Senz’altro orientarsi nel mare magnum del lobbying può essere complicato, già a partire dal significato della parola. Leggenda vuole che il termine ‘lobbying’ sia stato utilizzato per la prima volta per indicare l’attività svolta dai soggetti che erano soliti attendere il Presidente degli Stati Uniti Ulysses Grant (in carica dal 1869 al 1877) nella lobby dell’Hotel Willard di Washinghton, D.C., in cerca di udienza o per esporre le proprie richieste. In realtà il termine lobbying è ben più antico e pare risalire addirittura al XVII secolo: le lobby in questione sarebbero state quelle della Camera dei Comuni a Londra.

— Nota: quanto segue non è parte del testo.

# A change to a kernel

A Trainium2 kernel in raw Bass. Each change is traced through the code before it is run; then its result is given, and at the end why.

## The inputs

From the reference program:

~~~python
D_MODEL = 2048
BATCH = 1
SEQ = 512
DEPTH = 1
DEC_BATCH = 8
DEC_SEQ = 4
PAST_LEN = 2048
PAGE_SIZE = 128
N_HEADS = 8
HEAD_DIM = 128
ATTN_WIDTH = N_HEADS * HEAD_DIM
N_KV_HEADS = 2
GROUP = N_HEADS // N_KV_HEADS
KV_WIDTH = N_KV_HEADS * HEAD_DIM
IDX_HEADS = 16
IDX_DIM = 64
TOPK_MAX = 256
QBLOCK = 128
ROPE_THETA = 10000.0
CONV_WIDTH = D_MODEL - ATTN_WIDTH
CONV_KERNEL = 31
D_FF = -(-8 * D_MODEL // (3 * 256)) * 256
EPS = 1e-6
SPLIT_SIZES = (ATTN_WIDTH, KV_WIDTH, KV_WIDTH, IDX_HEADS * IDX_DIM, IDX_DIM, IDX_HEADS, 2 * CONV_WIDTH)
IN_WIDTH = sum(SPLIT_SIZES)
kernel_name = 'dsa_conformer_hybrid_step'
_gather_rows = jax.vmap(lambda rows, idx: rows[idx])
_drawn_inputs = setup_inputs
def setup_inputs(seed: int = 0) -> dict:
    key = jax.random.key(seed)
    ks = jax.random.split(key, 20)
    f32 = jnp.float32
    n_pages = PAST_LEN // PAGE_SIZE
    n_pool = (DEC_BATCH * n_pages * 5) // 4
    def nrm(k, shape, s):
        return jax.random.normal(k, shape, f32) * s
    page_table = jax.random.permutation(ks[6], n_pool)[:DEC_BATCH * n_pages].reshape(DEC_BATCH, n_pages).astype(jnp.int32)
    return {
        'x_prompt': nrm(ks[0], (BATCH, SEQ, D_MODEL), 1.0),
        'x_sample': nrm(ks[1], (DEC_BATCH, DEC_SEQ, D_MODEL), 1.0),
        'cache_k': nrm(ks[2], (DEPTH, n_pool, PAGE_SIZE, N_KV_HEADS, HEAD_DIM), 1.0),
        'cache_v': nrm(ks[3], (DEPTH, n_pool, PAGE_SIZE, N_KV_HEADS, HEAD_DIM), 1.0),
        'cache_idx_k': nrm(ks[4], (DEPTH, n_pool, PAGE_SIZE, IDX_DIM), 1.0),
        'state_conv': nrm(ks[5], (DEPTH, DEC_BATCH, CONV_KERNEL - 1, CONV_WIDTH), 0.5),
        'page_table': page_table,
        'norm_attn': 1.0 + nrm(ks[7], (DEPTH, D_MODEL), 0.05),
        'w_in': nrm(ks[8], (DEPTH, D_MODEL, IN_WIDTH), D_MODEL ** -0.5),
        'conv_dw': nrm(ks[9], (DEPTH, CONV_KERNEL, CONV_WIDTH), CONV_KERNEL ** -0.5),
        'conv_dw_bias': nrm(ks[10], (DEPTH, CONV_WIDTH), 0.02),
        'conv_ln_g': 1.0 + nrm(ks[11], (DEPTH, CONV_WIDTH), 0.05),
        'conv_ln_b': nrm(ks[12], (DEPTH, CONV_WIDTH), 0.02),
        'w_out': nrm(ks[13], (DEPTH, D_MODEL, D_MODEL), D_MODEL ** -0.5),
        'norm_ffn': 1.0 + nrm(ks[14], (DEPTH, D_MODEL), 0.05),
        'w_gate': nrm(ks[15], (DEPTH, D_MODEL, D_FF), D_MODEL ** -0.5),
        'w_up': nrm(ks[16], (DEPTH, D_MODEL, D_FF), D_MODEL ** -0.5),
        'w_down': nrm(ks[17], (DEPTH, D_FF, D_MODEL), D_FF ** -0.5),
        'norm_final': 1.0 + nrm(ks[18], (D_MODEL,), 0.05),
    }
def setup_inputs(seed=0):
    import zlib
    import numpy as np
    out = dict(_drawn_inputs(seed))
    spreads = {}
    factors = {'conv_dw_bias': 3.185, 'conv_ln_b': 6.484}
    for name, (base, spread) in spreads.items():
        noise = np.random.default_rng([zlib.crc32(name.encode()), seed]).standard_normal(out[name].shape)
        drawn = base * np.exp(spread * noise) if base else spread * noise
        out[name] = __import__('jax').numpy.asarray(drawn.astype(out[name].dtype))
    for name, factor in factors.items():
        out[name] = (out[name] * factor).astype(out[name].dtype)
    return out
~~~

Al di là delle curiosità etimologiche, già il Primo Emendamento della Costituzione Americana – quindi ben prima del mandato del Presidente Grant – affermava che “Congress shall make no law […] abridging […] the right […] to petition the government for a redress of grievances”, ossia “Il Congresso non approverà alcuna legge che riduca il diritto di presentare petizioni al governo per la riparazione di torti o rimostranze”. Il concetto era quindi da tempo presente nella politica americana: del resto, che cos’è il lobbying se non il mezzo attraverso cui quelle rimostranze sono ascoltate e, idealmente, accolte e risolte?

In età contemporanea, il lobbying ha naturalmente sistematizzato e ampliato le proprie tecniche strategiche e le modalità operative per interagire con i centri decisionali, ma le sue finalità restano le stesse. Secondo Pierluigi Petrillo, docente alla Sapienza e alla LUISS, il lobbying è definibile come “l’attività posta in essere da un gruppo di interesse con l’obiettivo di influenzare il decisore pubblico al fine di ottenere un vantaggio o evitare uno svantaggio al proprio interesse”. A scapito del dibattito più diffuso riguardante la sua demonizzazione, l’attività di lobbying ricopre un ruolo fondamentale nei sistemi democratici contribuendo in modo sostanziale alla definizione dell’interesse generale, portando al decisore e mediando le istanze di molteplici gruppi (mondo economico, associazioni, governi territoriali, singoli cittadini) con effetti politici, economici e sociali. Questo sistema si è rafforzato negli ultimi anni a seguito dell’aumento del numero di materie e della complessità tecnico-legislativa che i decisori devono affrontare. Sopperendo alla mancanza di specialismi interni alla macchina politico-amministrativa, il lobbista porta informazioni e chiavi di interpretazione. Inoltre, con la crisi del sistema dei partiti (molto evidente in Italia), i rappresentanti di interessi svolgono un’attività di mediazione dalla base al sistema politico e sono spesso l’unico canale per far giungere le istanze al decisore.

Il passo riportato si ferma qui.